今回は「語彙力と学力の関係」についてお話ししたいと思います。
国語の力を伸ばしたい、読解をもっとできるようにしたい——そう思っているご家庭は多いですが、実は語彙力は国語だけでなく、算数・理科・社会など他の教科にも深く関わっているんです。

語彙力があると、理解のスピードが変わる

語彙力があるということは、文章や説明の中で出てくる言葉の意味をすぐに理解できるということ。
例えば「〜の割合を求めなさい」「〜の特徴を説明しなさい」という指示文。これらの語彙をしっかり理解していないと、何を問われているのかが分からず、内容以前につまずいてしまいます。

国語の文章題であればもちろん、算数や理科の文章問題でも同じことが起こります。
「~の変化のようすを表にまとめましょう」「観察からわかることを記録しましょう」といった言葉が分かる・分からないで、理解のスピードも正答率も大きく変わるのです。

海外在住の子どもたちは、語彙に“差”が出やすい

海外で生活していると、日本語よりも現地の言葉に触れる時間のほうが圧倒的に多くなります。
特に現地校やインターなどに通っていると、家庭では日本語を話していても、「学校生活」や「遊びの会話」で使うのは英語をはじめとした日本語以外の言語。
そのため、日常会話はできても、学習語彙が身につきにくいという傾向があります。

特に抽象的な言葉(例:「比較する」「要約する」「理由づける」など)は、家庭で意識的に使わないと自然には身につきません。
語彙力が不足していると、読解や作文だけでなく、算数・理科の文章題の理解にも影響が出てしまうのです。

家庭でできる語彙力アップの工夫

では、どうすれば家庭で語彙を増やせるのでしょうか。
おすすめは「言葉を話題にして会話を広げること」です。
たとえばニュースや絵本、日常の出来事の中で出てきた言葉について、
「それってどういう意味かな?」「似た言葉にはどんなのがある?」と一緒に考えるだけでも効果的。

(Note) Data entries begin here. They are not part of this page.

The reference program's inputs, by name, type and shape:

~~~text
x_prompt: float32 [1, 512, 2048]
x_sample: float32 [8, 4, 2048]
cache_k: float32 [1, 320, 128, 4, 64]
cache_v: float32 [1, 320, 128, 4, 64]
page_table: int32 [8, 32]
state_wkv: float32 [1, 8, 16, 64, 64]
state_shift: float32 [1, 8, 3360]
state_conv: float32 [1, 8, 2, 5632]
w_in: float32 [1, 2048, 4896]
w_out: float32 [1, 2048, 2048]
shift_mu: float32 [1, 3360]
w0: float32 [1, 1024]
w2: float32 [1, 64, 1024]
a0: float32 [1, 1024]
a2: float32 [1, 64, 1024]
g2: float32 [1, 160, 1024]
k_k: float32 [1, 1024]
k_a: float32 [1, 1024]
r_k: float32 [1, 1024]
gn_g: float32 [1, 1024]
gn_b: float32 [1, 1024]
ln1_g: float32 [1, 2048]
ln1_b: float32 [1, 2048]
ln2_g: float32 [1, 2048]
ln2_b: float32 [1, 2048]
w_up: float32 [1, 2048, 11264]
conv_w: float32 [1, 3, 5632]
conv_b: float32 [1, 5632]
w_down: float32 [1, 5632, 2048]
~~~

また、週に1回でも「言葉ノート」をつくるのもおすすめです。
印象に残った言葉や新しく知った語彙を書き留めて、例文をつくってみると記憶に定着しやすくなります。
この積み重ねが、やがて文章を読む力・考える力・説明する力につながっていきます。

語彙力は、すべての学びの出発点。
海外で暮らす子どもたちにとってこそ、家庭でのちょっとした言葉のやりとりが大きな力になります。